White people might find this hard to believe, but Indian Country is not a single mass. We are many. We are different. On hot topics, we have varied views, none of which outweigh another. And in the right hands, this piece could have been an interesting look at what happens when tribal politics overlay with national American politics. But that was never the interest of the HuffPost editors, at least not in this case, which brings me back to that fifth paragraph.

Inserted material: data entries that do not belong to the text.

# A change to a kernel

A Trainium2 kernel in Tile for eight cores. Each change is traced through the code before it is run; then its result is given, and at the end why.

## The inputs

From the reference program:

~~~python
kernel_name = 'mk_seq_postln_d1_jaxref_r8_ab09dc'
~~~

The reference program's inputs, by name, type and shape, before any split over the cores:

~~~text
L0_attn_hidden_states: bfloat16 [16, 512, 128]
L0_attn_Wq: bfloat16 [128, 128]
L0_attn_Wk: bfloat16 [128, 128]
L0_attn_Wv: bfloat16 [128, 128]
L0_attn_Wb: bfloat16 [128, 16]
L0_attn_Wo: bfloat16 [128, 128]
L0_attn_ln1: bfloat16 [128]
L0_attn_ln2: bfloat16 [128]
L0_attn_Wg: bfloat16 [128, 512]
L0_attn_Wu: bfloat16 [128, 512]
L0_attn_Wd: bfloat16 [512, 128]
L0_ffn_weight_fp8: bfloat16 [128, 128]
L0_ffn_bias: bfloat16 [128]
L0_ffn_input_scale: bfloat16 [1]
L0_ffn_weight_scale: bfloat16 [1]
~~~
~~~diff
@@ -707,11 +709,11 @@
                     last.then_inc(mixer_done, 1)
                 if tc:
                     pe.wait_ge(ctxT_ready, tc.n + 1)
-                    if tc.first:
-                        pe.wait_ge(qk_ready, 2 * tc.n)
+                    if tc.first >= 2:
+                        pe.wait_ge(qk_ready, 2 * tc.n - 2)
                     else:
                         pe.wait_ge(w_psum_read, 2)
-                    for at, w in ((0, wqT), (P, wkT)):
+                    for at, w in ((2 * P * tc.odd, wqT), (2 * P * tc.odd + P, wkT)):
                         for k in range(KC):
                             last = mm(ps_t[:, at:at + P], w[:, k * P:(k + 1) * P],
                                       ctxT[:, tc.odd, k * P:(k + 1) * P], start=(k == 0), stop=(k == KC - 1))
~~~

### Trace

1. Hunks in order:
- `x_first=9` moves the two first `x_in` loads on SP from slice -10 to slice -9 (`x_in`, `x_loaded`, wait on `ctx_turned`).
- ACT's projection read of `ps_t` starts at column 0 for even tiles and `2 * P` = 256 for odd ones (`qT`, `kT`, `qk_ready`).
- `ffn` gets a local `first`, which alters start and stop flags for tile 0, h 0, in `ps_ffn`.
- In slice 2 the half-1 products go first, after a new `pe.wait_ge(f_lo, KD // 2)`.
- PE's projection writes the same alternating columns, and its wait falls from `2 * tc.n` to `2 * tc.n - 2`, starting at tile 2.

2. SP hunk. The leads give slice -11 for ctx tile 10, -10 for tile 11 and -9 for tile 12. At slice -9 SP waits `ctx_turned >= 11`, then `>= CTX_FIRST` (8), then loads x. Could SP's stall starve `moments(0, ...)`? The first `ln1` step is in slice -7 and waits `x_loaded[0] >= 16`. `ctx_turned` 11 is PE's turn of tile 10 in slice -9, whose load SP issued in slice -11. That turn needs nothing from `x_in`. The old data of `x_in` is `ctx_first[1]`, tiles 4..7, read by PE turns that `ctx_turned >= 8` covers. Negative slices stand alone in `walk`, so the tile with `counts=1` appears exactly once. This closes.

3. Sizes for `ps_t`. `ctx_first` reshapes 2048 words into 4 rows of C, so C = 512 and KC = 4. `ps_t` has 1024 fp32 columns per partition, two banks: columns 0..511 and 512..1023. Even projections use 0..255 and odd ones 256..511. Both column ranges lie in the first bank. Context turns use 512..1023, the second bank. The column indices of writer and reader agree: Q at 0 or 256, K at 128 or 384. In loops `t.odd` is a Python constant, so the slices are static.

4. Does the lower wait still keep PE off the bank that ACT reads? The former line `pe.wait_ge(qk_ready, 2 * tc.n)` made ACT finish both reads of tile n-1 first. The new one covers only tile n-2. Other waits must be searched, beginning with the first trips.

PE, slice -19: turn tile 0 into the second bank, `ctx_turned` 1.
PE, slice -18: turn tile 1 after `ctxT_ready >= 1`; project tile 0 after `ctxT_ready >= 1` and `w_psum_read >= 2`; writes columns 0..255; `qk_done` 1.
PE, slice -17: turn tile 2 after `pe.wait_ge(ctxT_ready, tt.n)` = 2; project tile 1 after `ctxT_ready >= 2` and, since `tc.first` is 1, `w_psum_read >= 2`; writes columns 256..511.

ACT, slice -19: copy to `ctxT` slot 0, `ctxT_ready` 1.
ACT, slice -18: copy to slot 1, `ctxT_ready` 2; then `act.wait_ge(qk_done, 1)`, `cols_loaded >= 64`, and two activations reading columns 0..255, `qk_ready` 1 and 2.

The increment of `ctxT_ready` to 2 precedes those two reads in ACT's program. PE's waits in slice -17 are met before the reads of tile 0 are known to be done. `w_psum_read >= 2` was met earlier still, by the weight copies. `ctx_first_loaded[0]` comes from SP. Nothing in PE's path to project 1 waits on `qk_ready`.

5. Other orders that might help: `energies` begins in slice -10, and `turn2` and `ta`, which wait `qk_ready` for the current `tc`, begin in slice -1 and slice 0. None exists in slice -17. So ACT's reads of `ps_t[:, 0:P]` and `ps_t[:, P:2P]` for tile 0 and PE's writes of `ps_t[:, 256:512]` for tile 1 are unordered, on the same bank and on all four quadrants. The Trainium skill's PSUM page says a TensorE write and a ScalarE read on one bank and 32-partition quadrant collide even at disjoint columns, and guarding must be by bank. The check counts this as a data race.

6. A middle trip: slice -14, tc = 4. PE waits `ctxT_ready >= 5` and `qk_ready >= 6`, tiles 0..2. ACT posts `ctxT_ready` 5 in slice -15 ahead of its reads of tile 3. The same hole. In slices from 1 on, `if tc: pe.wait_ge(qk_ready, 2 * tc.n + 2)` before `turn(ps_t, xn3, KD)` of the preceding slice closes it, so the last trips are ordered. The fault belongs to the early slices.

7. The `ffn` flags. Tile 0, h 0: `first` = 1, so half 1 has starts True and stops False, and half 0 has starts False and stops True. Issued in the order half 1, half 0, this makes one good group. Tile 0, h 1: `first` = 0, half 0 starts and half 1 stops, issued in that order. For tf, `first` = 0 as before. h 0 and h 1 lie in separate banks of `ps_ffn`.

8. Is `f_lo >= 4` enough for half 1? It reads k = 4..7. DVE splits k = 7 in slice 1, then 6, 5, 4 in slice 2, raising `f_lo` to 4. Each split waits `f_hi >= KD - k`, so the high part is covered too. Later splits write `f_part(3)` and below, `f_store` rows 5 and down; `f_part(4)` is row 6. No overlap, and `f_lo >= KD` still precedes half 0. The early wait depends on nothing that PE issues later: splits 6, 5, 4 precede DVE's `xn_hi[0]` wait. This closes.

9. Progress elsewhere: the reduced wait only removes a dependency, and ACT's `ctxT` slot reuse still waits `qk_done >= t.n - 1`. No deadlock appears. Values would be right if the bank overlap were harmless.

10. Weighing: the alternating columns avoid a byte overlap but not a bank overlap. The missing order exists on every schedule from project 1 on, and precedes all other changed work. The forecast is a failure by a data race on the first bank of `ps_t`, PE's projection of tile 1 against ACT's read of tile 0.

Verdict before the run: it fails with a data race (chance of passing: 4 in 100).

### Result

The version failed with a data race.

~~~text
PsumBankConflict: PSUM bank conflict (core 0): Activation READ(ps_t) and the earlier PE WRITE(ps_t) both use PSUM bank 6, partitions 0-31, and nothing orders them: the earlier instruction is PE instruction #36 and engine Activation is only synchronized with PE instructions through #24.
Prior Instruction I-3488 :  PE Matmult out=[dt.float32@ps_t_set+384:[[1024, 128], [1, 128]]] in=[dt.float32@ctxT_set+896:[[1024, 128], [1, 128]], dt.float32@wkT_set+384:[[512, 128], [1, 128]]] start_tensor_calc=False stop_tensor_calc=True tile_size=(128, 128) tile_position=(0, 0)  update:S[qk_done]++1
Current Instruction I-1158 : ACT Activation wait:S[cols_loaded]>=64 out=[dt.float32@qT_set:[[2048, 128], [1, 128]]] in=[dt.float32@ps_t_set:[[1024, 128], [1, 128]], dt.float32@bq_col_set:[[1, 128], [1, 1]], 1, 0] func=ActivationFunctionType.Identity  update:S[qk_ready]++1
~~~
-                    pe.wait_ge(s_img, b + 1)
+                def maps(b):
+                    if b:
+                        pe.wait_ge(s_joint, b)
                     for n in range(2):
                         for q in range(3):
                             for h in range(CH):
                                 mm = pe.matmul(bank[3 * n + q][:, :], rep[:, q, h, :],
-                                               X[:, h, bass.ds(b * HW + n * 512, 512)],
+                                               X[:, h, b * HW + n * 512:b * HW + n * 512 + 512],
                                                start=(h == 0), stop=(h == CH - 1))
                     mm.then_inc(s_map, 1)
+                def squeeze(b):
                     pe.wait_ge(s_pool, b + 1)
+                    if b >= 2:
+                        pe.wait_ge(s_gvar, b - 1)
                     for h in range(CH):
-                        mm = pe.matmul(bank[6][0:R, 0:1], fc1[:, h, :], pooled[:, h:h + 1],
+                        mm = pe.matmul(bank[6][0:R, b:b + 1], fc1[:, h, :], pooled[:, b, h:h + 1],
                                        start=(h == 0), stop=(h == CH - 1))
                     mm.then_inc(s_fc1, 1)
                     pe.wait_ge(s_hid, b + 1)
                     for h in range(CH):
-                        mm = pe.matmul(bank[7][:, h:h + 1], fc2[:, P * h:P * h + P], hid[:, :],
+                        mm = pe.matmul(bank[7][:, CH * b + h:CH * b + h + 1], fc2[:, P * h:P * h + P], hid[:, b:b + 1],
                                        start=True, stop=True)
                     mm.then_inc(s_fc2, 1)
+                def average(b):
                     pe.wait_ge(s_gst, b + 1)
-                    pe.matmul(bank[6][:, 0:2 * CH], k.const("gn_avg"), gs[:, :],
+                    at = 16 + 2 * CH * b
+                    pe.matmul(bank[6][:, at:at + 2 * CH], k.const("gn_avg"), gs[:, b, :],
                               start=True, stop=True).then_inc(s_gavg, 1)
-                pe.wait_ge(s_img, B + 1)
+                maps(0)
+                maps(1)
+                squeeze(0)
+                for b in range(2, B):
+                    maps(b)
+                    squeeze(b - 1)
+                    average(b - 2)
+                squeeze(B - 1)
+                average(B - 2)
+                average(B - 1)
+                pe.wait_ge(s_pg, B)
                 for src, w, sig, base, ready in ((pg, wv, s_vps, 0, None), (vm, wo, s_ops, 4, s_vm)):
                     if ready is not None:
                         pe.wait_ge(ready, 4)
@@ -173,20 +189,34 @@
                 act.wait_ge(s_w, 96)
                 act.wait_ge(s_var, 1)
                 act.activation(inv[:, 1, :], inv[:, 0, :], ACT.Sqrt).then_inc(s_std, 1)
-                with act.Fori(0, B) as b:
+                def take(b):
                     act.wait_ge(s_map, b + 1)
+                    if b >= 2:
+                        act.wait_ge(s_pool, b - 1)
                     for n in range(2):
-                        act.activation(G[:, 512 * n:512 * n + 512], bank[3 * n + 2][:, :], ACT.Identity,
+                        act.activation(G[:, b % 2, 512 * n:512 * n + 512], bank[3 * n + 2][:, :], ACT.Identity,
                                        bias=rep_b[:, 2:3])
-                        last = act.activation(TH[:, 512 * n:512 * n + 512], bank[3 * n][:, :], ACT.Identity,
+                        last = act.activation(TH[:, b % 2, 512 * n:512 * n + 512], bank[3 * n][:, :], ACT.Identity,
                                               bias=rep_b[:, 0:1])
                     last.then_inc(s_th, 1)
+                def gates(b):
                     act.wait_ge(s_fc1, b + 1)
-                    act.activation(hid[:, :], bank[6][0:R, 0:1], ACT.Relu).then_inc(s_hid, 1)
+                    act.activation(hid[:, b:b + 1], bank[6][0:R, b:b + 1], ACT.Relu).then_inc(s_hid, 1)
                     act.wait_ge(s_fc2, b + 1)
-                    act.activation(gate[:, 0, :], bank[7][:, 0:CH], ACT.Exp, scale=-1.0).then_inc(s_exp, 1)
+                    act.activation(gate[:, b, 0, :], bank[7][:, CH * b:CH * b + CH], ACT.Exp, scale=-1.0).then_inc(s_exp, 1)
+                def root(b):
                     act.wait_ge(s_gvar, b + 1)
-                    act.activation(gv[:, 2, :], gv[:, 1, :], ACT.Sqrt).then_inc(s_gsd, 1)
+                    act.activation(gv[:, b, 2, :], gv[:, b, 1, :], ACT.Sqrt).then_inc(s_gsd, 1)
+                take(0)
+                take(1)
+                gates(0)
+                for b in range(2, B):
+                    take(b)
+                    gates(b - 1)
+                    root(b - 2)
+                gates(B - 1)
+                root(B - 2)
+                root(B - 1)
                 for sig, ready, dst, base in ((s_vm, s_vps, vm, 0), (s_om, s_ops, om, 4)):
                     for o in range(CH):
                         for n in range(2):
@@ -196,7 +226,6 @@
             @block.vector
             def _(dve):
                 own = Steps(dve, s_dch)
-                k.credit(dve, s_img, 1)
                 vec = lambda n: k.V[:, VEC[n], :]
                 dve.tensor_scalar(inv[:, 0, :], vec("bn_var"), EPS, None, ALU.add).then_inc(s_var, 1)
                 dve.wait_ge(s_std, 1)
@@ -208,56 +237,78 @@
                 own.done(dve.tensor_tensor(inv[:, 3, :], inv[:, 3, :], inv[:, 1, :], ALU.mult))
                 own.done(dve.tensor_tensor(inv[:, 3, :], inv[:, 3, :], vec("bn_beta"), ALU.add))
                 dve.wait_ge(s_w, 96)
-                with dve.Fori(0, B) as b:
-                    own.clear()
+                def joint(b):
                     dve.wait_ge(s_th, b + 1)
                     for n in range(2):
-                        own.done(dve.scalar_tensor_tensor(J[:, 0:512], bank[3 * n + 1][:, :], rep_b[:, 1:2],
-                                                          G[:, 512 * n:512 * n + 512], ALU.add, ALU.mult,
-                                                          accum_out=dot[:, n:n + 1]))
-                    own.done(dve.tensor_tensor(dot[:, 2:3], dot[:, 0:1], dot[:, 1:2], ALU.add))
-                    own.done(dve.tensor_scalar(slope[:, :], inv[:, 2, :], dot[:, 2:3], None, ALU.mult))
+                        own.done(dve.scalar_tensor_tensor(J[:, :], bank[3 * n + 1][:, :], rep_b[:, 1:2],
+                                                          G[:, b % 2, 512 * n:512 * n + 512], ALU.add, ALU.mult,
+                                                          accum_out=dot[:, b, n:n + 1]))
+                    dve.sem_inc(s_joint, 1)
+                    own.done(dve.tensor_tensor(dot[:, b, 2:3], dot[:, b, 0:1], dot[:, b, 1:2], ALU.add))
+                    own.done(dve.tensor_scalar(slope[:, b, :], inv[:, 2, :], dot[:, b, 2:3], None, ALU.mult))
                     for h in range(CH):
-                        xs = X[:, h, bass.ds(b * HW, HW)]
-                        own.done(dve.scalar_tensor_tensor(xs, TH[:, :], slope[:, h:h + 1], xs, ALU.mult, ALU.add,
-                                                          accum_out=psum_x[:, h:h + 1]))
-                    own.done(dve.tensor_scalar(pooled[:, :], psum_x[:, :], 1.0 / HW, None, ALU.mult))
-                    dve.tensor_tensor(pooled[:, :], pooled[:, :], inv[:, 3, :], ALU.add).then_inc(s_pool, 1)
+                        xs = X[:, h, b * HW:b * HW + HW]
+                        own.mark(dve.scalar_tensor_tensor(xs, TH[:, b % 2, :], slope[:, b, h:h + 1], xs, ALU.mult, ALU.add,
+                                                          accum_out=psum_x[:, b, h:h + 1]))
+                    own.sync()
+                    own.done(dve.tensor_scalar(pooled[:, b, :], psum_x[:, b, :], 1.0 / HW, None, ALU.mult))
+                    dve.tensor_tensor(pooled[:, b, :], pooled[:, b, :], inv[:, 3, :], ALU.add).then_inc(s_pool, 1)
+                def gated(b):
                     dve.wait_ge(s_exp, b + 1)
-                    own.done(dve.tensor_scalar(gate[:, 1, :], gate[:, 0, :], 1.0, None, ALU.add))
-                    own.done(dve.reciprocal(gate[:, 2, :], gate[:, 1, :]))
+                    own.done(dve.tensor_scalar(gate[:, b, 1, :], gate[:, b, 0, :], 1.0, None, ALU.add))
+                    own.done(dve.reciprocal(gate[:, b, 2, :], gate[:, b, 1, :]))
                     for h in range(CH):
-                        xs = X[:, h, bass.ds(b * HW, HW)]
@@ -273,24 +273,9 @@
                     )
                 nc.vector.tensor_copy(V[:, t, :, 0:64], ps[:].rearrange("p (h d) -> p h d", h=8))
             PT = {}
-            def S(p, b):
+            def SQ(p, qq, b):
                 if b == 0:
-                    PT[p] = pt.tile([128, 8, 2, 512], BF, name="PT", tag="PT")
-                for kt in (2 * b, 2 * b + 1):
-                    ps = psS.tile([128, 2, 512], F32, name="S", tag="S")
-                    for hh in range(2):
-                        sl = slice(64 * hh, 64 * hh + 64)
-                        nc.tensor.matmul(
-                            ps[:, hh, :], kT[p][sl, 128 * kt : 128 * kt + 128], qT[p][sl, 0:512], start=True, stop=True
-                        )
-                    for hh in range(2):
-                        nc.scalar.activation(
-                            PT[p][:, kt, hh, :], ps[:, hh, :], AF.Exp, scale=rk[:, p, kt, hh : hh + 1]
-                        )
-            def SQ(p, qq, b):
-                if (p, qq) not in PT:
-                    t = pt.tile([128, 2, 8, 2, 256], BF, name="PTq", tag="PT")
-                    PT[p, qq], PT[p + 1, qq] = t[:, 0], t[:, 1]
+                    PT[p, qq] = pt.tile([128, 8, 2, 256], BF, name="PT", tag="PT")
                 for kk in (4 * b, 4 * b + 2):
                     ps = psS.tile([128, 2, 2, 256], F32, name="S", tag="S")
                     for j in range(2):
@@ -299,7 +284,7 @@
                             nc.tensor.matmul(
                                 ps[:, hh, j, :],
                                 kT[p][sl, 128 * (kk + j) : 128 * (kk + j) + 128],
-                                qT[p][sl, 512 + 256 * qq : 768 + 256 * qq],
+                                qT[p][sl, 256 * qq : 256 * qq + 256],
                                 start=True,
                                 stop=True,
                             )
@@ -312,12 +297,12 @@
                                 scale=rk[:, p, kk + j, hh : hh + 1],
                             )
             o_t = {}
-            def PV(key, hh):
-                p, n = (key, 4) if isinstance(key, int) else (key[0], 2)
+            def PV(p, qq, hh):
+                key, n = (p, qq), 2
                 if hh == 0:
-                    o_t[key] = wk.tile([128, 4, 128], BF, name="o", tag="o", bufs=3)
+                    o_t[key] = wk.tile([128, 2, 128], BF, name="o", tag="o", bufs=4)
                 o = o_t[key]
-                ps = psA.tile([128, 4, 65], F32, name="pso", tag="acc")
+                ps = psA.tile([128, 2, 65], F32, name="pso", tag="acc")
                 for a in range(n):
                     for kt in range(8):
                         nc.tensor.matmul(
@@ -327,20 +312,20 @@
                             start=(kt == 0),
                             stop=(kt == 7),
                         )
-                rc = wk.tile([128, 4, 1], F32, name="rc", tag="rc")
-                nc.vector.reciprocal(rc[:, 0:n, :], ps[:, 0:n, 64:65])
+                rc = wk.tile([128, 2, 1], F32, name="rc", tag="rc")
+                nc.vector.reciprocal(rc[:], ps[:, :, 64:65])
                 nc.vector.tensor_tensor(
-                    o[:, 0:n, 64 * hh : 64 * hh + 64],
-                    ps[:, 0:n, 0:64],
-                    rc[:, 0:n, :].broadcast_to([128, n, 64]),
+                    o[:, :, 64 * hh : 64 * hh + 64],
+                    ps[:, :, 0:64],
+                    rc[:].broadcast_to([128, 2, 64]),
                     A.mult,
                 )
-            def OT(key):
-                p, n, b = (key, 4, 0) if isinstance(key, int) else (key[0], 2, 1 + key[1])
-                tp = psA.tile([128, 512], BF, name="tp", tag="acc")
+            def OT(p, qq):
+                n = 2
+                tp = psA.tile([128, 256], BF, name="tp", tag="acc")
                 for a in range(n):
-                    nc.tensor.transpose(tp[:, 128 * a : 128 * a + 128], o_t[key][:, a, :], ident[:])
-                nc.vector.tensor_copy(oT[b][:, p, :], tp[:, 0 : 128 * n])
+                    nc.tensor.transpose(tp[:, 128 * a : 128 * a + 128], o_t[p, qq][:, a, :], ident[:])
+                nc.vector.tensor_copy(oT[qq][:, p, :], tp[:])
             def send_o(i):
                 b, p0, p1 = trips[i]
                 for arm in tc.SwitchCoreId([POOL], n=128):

When Bendery uses the words “tribal chiefs and Native people,” it is plain that the publication was not interested in exploring the variety of views from all Native people. It offhandedly acknowledges that there is some very real anger out there about Warren, which it does by mentioning two Native-written op-eds, but its constant refrain is that that the mainstream media is ignoring an apathetic consensus in favor of manufactured rage. And the insistence on creating that consensus leads me to ask — am I not a Native person? Is Rebecca Nagle not Native? Is Dr. Adrienne Keene not? What about Graham Lee Brewer? How about Nick Estes? Or Simone Moya-Smith? Or anyone else on the literal syllabus crafted by three Native writers and activists meant to assist non-Native media outlets and curious individuals? Is our rage not real? Does it not count?
The answer to all of these questions is, obviously, no. Our voices, our rage, and our refusal to kowtow to the idea that only a handful of tribal leaders that speak to a publication speak for all of Indian Country, are widely published, and thus they cannot be erased.
But they can, as HuffPost proved, be ignored if they prove inconvenient.